**Exercise aim**
Please find all lines in the data that hold the string "semaphore" and copy them.

[[ Data shown, beginning ]]

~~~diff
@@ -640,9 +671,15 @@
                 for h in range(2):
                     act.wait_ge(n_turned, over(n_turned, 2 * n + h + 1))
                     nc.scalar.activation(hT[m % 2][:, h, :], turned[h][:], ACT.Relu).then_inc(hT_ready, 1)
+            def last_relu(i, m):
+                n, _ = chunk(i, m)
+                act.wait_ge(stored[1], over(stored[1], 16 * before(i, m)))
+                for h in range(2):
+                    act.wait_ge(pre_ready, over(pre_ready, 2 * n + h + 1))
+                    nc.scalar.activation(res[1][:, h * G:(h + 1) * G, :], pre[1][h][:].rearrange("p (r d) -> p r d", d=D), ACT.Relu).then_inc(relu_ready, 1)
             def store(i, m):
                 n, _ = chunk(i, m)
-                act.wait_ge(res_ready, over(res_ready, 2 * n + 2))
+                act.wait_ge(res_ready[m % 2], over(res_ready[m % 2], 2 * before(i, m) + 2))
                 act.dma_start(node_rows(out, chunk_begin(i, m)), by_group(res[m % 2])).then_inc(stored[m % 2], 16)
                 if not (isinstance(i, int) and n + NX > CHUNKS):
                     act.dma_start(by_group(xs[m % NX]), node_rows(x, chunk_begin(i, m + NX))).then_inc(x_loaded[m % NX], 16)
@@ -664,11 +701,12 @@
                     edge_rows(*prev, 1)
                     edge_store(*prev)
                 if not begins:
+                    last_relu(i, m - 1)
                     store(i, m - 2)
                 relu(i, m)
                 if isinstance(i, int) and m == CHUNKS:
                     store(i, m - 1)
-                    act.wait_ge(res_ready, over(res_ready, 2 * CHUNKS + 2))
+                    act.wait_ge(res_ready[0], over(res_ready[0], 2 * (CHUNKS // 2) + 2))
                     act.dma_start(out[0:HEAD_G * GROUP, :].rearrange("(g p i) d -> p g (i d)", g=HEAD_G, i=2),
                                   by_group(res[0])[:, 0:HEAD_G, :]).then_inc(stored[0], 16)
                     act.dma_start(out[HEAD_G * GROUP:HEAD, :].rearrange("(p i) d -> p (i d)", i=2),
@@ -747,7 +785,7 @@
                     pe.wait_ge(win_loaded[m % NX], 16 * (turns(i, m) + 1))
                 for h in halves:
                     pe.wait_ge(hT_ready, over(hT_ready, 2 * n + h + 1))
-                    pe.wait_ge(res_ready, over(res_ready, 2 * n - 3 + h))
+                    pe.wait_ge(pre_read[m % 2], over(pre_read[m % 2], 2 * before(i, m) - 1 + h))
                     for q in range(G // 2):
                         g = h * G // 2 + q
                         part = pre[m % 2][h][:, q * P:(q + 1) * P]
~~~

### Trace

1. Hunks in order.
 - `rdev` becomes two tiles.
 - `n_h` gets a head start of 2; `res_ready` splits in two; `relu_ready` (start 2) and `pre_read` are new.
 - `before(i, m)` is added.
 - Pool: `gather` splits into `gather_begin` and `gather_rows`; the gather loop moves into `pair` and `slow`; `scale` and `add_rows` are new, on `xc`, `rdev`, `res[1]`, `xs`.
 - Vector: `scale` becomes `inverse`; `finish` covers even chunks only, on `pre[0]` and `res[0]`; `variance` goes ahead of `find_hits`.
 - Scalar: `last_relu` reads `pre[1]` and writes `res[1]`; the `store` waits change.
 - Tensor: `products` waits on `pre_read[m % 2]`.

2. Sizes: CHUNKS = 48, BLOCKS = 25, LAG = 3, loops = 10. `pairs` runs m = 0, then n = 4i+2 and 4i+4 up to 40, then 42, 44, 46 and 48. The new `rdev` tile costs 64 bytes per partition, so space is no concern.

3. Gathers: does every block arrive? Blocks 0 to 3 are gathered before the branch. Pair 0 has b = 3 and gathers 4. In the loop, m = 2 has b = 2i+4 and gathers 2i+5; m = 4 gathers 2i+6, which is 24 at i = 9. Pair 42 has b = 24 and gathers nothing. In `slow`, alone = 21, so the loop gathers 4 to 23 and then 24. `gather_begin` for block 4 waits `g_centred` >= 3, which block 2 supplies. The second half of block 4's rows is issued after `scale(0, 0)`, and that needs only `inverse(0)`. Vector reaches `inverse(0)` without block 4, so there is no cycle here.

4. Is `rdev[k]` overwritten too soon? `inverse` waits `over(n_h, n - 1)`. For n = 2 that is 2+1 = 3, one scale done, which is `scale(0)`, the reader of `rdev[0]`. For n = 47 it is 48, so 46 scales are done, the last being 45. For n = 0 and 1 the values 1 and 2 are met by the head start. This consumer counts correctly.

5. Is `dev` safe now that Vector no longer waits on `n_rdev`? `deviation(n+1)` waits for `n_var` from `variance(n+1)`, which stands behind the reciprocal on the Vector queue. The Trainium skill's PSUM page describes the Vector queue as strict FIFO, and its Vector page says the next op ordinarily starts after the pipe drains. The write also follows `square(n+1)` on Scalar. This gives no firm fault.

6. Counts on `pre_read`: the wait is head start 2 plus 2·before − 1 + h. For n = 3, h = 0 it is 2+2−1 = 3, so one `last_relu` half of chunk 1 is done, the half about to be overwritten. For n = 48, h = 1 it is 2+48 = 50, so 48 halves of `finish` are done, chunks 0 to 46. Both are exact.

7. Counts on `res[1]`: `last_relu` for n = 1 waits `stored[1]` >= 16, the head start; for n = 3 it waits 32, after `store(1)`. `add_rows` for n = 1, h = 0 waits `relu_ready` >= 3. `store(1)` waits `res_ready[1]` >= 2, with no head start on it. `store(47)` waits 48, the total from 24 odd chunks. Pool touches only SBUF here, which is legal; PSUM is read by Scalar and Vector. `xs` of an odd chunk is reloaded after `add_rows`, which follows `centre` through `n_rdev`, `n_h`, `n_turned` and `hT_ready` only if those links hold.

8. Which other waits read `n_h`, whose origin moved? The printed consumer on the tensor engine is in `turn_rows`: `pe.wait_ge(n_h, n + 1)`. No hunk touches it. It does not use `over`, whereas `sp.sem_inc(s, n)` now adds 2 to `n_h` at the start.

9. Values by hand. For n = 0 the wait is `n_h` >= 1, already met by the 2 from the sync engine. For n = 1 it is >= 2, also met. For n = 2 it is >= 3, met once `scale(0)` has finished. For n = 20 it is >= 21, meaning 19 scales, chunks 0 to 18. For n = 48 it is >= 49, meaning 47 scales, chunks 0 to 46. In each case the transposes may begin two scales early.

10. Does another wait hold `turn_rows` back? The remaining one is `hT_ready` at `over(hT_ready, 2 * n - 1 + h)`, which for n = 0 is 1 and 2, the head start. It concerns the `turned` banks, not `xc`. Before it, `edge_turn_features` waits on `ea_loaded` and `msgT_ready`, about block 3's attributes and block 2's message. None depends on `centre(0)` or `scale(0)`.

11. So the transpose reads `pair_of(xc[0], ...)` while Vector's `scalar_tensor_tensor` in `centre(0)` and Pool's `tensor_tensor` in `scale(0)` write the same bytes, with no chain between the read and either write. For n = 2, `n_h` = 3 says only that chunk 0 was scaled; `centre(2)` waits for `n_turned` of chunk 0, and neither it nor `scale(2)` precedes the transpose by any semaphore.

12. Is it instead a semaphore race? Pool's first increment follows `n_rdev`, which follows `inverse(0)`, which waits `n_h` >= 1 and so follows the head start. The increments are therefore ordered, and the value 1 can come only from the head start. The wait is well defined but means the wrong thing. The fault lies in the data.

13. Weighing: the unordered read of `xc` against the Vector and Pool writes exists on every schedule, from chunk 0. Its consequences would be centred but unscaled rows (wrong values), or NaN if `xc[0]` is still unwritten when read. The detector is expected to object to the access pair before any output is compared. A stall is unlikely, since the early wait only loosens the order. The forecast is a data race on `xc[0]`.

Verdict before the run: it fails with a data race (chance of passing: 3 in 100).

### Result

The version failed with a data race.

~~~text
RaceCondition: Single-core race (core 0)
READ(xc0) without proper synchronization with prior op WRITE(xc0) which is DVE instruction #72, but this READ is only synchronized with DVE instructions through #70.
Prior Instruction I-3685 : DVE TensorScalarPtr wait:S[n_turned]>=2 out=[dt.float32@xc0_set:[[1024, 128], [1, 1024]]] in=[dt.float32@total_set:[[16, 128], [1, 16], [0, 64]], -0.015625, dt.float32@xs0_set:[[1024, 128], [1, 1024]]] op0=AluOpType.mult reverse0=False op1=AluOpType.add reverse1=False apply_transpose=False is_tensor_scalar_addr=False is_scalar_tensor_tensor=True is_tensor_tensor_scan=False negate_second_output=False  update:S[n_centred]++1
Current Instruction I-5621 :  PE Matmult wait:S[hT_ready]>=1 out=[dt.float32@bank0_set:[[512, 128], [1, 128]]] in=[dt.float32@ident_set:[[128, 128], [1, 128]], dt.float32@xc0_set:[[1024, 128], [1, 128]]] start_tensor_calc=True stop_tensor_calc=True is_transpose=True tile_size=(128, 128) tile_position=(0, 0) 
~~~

[[ Data shown, end ]]

**Reply**
11. So the transpose reads `pair_of(xc[0], ...)` while Vector's `scalar_tensor_tensor` in `centre(0)` and Pool's `tensor_tensor` in `scale(0)` write the same bytes, with no chain between the read and either write. For n = 2, `n_h` = 3 says only that chunk 0 was scaled; `centre(2)` waits for `n_turned` of chunk 0, and neither it nor `scale(2)` precedes the transpose by any semaphore.
12. Is it instead a semaphore race? Pool's first increment follows `n_rdev`, which follows `inverse(0)`, which waits `n_h` >= 1 and so follows the head start. The increments are therefore ordered, and the value 1 can come only from the head start. The wait is well defined but means the wrong thing. The fault lies in the data.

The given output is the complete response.